While the aforementioned studies have clearly advanced our knowledge of the subject, most used bivariate models that did not control for additional influences. Among others, Buzan and Herring (1998, p. 88) called attention to this shortcoming, arguing that other variables should also be taken into consideration when analyzing the impact of arms races on conflict. Omitted variable bias may thus have explained the prevalence of mixed results in the literature to that point, with the hope being that properly identified models would produce consistent results.
Sample conducted a multivariate analysis in her 2000 study. Analyzing major power dyads between 1816 and 1993, she demonstrated that her earlier bivariate findings (Sample, 1997) held when controlling for several variables. Included in these variables was whether the states had a territorial dispute, which previous research had shown to have a significant impact on the outbreak of war (Vasquez, 1993, 1996). Sample (2000) found that arms races increase the chances of both MIDs and the likelihood that an MID will escalate to full-scale war. However, she discovered that this was only the case in disputes that occurred before World War II. Similarly, territorial disputes were no longer found to be associated with escalation in the post–World War II era. Sample suggested that the presence of nuclear weapons was a possible explanation for why arms races in the post-war era were found to be less likely to result in the outbreak of war than those that occurred prior. She introduced a nuclear weapons variable to test this and found that the probability of war decreased to .05 when nuclear weapons were present during a mutual military buildup. Sample’s discovery of the potential pacifying effect of nuclear weapons was an important contribution to our understanding of how quantitative and qualitative arms race–war relationships differ. The nuclear weapons-as-deterrent finding is consistent with Huntington’s (1958) early research that suggested qualitative arms races may decrease the likelihood of armed conflict.

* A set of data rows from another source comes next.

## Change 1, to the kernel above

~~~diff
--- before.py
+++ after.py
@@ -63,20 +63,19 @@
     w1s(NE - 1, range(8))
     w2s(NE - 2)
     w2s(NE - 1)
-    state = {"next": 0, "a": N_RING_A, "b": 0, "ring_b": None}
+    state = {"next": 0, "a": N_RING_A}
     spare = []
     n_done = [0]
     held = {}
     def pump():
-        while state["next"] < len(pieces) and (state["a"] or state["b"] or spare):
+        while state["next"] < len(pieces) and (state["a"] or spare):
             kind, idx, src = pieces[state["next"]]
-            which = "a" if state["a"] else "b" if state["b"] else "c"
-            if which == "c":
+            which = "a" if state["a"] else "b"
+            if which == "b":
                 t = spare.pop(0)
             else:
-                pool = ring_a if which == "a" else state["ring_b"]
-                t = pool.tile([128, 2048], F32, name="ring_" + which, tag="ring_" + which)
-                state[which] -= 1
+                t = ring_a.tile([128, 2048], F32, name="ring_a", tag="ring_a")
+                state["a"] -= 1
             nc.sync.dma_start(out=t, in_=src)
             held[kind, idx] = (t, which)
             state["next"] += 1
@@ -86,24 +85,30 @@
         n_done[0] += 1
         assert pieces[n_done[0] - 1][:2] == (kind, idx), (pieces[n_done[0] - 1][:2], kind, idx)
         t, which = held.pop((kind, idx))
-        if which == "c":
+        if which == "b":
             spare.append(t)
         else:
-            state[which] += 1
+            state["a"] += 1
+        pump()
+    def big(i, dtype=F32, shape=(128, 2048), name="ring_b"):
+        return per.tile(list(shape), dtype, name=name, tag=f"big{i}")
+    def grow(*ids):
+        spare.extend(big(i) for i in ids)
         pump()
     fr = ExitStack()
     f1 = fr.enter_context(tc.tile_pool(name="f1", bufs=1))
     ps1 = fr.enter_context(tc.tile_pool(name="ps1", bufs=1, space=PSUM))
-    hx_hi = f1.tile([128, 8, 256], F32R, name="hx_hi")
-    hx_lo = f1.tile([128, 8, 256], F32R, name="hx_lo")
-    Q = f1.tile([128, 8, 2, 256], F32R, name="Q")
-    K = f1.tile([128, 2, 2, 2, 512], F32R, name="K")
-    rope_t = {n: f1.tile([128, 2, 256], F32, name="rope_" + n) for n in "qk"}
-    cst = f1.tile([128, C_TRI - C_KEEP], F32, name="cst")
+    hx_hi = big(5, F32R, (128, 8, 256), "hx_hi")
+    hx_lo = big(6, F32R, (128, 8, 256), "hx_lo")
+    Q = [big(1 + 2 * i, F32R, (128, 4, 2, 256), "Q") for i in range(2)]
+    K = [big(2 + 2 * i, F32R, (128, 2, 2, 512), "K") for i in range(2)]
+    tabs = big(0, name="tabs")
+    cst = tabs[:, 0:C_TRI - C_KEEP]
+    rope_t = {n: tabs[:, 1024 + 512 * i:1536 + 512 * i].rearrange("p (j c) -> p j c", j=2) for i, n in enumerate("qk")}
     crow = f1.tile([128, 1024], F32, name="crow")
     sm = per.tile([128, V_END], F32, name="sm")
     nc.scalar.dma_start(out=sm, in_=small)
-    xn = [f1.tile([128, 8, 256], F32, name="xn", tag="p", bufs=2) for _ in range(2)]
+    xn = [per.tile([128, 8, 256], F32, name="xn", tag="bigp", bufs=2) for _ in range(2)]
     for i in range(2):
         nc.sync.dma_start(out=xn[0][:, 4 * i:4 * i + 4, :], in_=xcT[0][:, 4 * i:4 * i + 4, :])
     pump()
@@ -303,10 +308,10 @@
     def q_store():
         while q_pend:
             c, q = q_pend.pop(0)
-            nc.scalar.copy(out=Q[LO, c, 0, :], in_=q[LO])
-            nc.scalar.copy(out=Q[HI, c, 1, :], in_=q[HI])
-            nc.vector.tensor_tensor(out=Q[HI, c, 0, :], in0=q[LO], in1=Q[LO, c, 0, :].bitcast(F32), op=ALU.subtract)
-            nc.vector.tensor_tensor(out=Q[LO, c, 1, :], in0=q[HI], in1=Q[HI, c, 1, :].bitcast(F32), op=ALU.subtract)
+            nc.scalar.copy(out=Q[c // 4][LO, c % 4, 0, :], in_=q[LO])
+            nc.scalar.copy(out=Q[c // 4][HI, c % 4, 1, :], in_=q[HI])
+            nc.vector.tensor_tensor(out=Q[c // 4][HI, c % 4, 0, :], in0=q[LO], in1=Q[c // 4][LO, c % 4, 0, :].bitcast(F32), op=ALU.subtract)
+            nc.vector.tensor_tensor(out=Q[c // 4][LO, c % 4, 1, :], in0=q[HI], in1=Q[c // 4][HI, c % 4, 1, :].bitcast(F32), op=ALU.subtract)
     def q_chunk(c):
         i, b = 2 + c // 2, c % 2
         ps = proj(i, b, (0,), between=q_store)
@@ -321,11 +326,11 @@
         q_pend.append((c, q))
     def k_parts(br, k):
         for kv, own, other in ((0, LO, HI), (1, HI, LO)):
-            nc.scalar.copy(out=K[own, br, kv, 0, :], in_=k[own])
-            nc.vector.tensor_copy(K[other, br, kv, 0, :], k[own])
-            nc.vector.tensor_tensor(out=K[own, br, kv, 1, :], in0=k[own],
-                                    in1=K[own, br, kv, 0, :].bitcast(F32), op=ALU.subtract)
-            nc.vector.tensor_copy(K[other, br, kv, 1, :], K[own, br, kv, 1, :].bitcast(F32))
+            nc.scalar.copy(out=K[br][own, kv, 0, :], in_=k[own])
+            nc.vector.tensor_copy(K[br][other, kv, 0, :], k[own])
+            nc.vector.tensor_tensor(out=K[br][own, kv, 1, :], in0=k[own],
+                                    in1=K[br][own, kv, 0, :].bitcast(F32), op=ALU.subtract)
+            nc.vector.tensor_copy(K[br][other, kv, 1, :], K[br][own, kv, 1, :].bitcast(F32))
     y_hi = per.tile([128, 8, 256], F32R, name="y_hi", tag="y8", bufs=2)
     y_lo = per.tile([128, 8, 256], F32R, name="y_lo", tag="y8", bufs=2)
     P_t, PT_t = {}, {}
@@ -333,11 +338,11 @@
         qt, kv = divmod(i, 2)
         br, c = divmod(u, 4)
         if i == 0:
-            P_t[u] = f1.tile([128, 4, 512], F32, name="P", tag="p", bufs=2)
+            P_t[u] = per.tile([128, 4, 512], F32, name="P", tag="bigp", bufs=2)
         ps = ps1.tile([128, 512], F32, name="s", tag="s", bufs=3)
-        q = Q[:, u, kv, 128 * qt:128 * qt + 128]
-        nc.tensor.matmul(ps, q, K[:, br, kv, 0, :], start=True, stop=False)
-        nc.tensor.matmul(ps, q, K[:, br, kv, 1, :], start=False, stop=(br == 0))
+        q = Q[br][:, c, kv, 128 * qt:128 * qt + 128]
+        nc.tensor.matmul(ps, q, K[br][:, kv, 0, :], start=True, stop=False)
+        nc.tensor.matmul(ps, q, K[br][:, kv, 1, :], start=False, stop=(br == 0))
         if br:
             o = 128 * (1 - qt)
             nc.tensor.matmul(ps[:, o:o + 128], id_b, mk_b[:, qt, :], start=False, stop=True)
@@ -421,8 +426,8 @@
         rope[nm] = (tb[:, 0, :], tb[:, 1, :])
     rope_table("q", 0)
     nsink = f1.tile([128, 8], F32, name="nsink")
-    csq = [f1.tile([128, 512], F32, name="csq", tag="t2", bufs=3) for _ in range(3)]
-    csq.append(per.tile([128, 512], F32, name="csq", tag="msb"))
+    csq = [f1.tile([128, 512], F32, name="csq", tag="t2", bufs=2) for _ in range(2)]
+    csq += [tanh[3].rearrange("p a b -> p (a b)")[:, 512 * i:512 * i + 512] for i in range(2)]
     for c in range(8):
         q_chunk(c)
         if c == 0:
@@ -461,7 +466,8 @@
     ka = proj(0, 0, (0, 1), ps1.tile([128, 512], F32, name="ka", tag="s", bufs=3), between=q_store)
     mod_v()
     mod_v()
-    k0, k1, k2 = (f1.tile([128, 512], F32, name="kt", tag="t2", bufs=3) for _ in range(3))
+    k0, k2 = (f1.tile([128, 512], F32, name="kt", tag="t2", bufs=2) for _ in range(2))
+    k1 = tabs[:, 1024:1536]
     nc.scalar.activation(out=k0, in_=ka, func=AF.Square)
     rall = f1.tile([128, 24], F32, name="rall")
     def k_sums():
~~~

The advent of nuclear weapons thus appears to have changed the arms race–conflict relationship. It is important to note in this regard that many policymakers seem to place nuclear weapons in a different conceptual category than conventional weapons. As Sagan (1996, p. 55) has argued, nuclear weapons “are more than tools of national security; they are political objects of considerable importance in domestic debates and internal bureaucratic struggles and can also serve as international normative symbols of modernity and identity.” There have also been attempts to explain “nuclear reversal” cases by which states forgo or give up on their programs (Campbell et al., 2004; Levite, 2003; Paul, 2000; Reiss, 1995; Rublee, 2009). Research has shown that the possession of such weapons is contingent upon both willingness and opportunity (Jo & Gartzke, 2007). While security concerns and technological capabilities are significant determinants of whether states pursue the development of nuclear weapons, the possession of such weapons is dependent upon such factors as domestic politics and international considerations (Jo & Gartzke, 2007). Furthermore, states are heavily dependent upon sensitive nuclear assistance from more advanced nuclear states when attempting to develop a nuclear arsenal (Kroenig, 2009a, 2009b).2 The nature of nuclear weapons acquisition is thus multifaceted and may not always be motivated by arms races. Once acquired, however, nuclear capabilities seem to impact the likelihood of conflict escalation and disputes between states.
Nuclear weapons aside, a critique of the arms race–war literature up to the turn of the century was that it largely focused on arms races between major powers. Sample (2002) addressed this shortcoming in an additional study by analyzing whether arms races impact conflict escalation between minor states and mixed dyads (those between minor and major states). She revealed that mutual military buildups increase the probability of escalation for both major and minor state disputes, but this relationship does not hold for mixed dyads. Consistent with her earlier research (Sample, 2000) it was found that results were dependent upon the historical era in which the conflicts occurred. Following World War II, no pattern of escalation was identified among major power states, while the patterns of escalation between minor states and mixed disputes were substantially altered. Also consistent with her previous research (Sample, 2000), the possession of nuclear weapons was shown to diminish the likelihood of escalation for both major state disputes and mixed disputes. Although this finding could be attributed to the potential deterrent effect of nuclear weapons on state decisions to go to war, Sample (2002) acknowledges that a more complex change in the international system in the post–World War II era may also explain the finding.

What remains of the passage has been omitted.